To summarize, although argued as a negligent supervision claim, what
plaintiff actually asserts is that the safety plan created mandatory duties with which
defendant had to comply. It did not.
“Under the Government Claims Act . . . , there is no common law tort
liability for public entities in California; instead, such liability must be based on statute.
(Gov. Code, § 815, subd. (a) [‘Except as otherwise provided by statute: [¶] . . . A public
entity is not liable for an injury, whether such injury arises out of an act or omission of
the public entity’].” (Guzman v. County of Monterey (2009) 46 Cal.4th 887, 897
(Guzman); all further undesignated statutory references are to the Government Code.) “A
private cause of action lies against a public entity only if the underlying enactment sets
forth the elements of liability set out in section 815.6.” (Ibid.) An “[e]nactment” is “a
constitutional provision, statute, charter provision, ordinance or regulation.” (§ 810.6.)
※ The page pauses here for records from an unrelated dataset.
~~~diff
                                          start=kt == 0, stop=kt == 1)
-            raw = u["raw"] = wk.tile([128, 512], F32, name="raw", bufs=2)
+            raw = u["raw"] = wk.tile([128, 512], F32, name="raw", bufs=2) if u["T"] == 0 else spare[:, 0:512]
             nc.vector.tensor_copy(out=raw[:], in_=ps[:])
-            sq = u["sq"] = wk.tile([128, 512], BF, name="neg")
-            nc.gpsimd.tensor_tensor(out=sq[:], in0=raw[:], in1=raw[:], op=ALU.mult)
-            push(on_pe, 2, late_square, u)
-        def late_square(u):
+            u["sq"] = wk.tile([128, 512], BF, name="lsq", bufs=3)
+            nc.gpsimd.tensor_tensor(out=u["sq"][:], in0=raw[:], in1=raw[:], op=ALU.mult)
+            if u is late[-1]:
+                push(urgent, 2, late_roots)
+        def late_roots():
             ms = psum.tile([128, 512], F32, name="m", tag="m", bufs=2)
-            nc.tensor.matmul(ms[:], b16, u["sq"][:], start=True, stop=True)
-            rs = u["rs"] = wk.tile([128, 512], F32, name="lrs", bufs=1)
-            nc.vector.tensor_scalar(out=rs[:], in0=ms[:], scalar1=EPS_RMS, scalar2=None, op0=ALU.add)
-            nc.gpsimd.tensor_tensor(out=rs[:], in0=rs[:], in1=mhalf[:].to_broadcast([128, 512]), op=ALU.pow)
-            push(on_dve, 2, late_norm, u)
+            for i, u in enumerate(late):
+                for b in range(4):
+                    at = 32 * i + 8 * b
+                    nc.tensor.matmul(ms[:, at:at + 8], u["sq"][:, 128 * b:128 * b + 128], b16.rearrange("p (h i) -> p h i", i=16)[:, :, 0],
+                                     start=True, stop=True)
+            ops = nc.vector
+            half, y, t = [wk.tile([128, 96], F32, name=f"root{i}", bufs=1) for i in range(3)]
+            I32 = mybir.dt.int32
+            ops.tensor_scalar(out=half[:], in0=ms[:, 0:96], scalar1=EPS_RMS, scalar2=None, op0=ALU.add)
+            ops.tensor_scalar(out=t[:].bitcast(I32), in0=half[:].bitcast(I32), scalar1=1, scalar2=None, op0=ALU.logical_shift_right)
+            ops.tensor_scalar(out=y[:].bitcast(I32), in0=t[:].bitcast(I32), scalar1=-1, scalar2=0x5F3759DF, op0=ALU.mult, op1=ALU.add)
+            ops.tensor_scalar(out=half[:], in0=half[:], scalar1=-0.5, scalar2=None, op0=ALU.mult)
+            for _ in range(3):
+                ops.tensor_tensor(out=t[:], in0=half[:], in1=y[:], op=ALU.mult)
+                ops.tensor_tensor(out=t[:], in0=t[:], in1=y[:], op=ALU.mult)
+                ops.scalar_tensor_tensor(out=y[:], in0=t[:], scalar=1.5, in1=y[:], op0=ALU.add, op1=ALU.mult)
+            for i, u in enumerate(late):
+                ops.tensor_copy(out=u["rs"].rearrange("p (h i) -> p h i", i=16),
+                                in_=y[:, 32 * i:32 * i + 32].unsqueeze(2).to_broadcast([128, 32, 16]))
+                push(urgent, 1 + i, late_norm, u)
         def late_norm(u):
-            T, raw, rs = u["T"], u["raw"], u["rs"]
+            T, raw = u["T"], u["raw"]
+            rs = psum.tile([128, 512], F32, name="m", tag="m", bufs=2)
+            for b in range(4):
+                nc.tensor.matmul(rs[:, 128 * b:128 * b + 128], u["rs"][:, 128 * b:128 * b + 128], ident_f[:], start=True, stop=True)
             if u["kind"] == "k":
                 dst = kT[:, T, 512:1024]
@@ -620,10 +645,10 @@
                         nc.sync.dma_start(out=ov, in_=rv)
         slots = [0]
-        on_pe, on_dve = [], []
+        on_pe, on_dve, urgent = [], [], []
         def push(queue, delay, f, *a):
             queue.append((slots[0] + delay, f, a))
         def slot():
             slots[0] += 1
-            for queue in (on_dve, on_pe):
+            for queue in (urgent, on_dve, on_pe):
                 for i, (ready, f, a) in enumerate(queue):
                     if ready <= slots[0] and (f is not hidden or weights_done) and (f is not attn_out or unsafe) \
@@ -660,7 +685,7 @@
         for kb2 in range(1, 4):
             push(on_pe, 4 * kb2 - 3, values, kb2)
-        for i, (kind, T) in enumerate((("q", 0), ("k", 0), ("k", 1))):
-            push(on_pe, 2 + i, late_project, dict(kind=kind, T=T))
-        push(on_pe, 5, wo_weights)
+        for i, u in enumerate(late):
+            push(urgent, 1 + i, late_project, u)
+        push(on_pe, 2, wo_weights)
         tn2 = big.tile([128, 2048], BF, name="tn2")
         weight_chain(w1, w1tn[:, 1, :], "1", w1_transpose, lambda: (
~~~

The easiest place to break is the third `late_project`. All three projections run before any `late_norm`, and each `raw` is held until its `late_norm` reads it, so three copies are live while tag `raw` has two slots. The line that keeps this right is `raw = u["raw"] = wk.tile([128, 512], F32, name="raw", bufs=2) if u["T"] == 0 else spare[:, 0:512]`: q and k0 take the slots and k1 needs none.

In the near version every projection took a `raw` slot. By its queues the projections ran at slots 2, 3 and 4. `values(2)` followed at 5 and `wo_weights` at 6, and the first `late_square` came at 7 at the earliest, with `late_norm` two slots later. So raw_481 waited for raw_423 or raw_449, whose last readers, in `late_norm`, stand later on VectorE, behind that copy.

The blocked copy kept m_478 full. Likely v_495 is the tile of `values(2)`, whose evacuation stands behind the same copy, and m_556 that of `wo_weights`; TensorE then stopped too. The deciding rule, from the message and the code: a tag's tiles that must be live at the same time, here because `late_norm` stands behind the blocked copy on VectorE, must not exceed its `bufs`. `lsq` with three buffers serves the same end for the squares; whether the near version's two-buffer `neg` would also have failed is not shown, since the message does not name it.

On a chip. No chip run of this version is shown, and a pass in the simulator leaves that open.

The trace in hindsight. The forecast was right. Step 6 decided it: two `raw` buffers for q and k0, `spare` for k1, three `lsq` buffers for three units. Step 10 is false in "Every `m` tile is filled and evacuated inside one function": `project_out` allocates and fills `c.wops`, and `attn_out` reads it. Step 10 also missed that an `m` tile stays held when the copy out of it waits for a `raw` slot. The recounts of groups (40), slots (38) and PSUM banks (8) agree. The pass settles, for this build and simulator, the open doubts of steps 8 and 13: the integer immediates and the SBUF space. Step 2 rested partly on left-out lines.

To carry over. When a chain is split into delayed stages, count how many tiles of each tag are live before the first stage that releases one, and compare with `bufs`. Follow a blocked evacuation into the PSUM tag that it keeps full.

For liability under section 815.6, “‘[f]irst . . . the enactment at issue must be
obligatory, rather than merely discretionary or permissive, in its directions to the public
entity; it must require, rather than merely authorize or permit, that a particular action be
taken or not taken. [Citation.] It is not enough, moreover, that the public entity or officer
have been under an obligation to perform a function if the function itself involves the
exercise of discretion. [Citation.]’ [Citation.] Courts have construed this first prong
rather strictly, finding a mandatory duty only if the enactment ‘affirmatively imposes the
duty and provides implementing guidelines.’” (Guzman, supra, 46 Cal.4th at p. 898;
Clausing v. San Francisco Unified School Dist. (1990) 221 Cal.App.3d 1224, 1240 [“If
rules and guidelines for the implementation of an alleged mandatory duty are not set forth
in an otherwise prohibitory statute, it cannot create a mandatory duty”] (Clausing).)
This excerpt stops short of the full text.